Students from nearby Pleasant Plains Elementary study the photo of a 10-year-old soldier. "Holy smoke!" one boy says. A doorway leads to a darkened chamber cradling a replica of Lincoln's coffin.

"It's hard to imagine that it actually happened," fifth grader Nevaeh Ezzo says.

Daniel Stowell, director of the Papers of Abraham Lincoln at the neighboring presidential library, says we're still wrestling with race, state's rights, and self-government. Lincoln still draws people looking for answers.

Robert Davis recalls childhood in Detroit, hearing elders talk of his great grandparents' life after slavery and the family's road north.

Today, Davis, 72 and retired to Springfield, dons a Union uniform to re-enact the role of a runaway slave in the U.S. Colored Troops. This month, he directs a play about abolition.
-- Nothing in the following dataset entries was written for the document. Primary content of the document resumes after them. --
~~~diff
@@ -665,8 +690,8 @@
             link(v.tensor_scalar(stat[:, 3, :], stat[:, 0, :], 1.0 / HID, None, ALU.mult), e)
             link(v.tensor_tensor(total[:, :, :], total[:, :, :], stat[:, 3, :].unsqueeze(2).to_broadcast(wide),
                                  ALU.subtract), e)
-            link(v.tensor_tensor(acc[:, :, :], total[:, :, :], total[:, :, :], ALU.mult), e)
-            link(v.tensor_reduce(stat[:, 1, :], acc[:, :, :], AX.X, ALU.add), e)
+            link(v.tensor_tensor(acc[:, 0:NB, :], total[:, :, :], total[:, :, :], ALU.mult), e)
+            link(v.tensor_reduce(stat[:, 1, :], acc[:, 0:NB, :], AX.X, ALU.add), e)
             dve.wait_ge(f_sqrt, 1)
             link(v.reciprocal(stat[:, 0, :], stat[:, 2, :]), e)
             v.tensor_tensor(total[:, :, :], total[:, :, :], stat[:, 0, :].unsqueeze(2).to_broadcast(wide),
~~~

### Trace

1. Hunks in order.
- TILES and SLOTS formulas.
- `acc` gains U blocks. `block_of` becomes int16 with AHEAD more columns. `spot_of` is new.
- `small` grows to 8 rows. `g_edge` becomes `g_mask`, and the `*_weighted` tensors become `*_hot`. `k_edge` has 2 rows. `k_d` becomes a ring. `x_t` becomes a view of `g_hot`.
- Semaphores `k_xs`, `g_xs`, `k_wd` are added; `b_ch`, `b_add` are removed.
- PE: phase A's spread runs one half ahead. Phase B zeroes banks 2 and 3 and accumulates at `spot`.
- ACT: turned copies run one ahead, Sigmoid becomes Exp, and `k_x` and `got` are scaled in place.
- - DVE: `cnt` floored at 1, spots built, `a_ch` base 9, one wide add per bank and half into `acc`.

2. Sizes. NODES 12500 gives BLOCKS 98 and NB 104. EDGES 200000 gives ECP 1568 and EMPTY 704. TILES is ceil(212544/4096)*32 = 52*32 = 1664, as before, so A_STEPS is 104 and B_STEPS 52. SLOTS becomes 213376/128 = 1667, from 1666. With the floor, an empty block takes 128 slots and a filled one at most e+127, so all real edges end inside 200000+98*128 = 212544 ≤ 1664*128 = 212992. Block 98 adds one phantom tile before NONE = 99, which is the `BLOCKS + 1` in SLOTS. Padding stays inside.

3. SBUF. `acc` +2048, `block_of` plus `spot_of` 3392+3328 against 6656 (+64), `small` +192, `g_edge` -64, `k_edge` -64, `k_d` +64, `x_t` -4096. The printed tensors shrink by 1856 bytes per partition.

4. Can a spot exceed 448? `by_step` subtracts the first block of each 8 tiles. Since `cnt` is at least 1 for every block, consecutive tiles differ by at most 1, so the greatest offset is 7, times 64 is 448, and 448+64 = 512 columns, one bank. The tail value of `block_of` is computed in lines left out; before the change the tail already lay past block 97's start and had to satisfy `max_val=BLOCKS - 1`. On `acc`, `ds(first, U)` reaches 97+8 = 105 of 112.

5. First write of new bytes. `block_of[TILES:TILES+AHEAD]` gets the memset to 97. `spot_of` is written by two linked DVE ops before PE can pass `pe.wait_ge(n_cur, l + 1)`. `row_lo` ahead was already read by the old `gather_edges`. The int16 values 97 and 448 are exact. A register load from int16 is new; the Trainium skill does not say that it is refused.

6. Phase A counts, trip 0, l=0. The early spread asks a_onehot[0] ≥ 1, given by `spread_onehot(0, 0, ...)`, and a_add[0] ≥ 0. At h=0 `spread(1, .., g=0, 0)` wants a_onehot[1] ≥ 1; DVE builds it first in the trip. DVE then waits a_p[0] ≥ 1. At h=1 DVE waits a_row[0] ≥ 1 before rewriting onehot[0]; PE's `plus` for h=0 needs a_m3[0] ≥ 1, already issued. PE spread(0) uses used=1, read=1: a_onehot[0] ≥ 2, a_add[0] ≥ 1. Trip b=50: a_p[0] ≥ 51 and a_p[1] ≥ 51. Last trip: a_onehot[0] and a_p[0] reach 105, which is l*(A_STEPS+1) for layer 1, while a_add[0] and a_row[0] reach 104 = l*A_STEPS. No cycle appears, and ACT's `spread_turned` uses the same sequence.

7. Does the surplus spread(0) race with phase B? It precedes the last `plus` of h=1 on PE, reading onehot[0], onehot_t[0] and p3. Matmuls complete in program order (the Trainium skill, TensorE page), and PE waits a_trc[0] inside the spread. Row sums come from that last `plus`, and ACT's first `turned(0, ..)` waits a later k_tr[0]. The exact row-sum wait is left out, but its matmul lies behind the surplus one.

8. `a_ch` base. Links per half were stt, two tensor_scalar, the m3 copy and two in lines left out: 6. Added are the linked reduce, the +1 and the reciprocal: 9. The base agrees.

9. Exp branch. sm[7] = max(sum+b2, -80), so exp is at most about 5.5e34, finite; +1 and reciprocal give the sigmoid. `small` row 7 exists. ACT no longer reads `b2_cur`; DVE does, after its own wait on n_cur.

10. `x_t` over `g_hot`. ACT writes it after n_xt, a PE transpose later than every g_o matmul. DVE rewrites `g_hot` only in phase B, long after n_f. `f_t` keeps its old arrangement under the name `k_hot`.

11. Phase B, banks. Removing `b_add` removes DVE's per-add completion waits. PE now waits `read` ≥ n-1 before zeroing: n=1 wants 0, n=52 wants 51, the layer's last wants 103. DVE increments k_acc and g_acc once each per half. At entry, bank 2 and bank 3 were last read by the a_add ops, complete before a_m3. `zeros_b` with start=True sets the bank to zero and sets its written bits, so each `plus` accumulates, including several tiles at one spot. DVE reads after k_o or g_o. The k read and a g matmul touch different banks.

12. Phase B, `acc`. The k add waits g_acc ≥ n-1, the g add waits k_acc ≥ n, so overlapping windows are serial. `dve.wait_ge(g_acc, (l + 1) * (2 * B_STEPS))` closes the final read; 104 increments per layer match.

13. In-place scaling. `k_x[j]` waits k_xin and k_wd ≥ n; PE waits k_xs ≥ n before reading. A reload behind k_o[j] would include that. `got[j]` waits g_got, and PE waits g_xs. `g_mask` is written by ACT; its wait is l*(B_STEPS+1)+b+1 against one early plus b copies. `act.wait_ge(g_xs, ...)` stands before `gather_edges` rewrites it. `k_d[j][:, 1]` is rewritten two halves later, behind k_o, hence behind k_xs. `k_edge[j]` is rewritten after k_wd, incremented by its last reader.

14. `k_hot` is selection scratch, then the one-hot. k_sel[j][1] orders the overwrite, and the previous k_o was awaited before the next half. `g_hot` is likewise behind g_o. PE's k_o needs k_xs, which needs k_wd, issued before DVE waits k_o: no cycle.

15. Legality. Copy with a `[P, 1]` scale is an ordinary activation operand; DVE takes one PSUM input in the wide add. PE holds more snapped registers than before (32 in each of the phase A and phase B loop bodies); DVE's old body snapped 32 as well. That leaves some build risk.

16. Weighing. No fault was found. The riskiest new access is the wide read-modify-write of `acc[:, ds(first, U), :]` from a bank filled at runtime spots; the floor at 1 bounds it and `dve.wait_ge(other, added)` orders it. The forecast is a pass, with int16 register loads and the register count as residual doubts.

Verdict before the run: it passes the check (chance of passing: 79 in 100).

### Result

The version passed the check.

"I think Lincoln was one of those men who could see through the fog of time, the fog of history, and he had a vision of a road for this country," Davis says. "We're not there yet. Ferguson showed us that ... but we're still on that road."

On an overcast afternoon, travelers circle into Oak Ridge Cemetery.

Ryan Harvey, with his parents from Gurnee, Illinois, rubs the nose on a bronze bust of Lincoln.

"I can feel that he's still here, somehow," the 10-year-old says.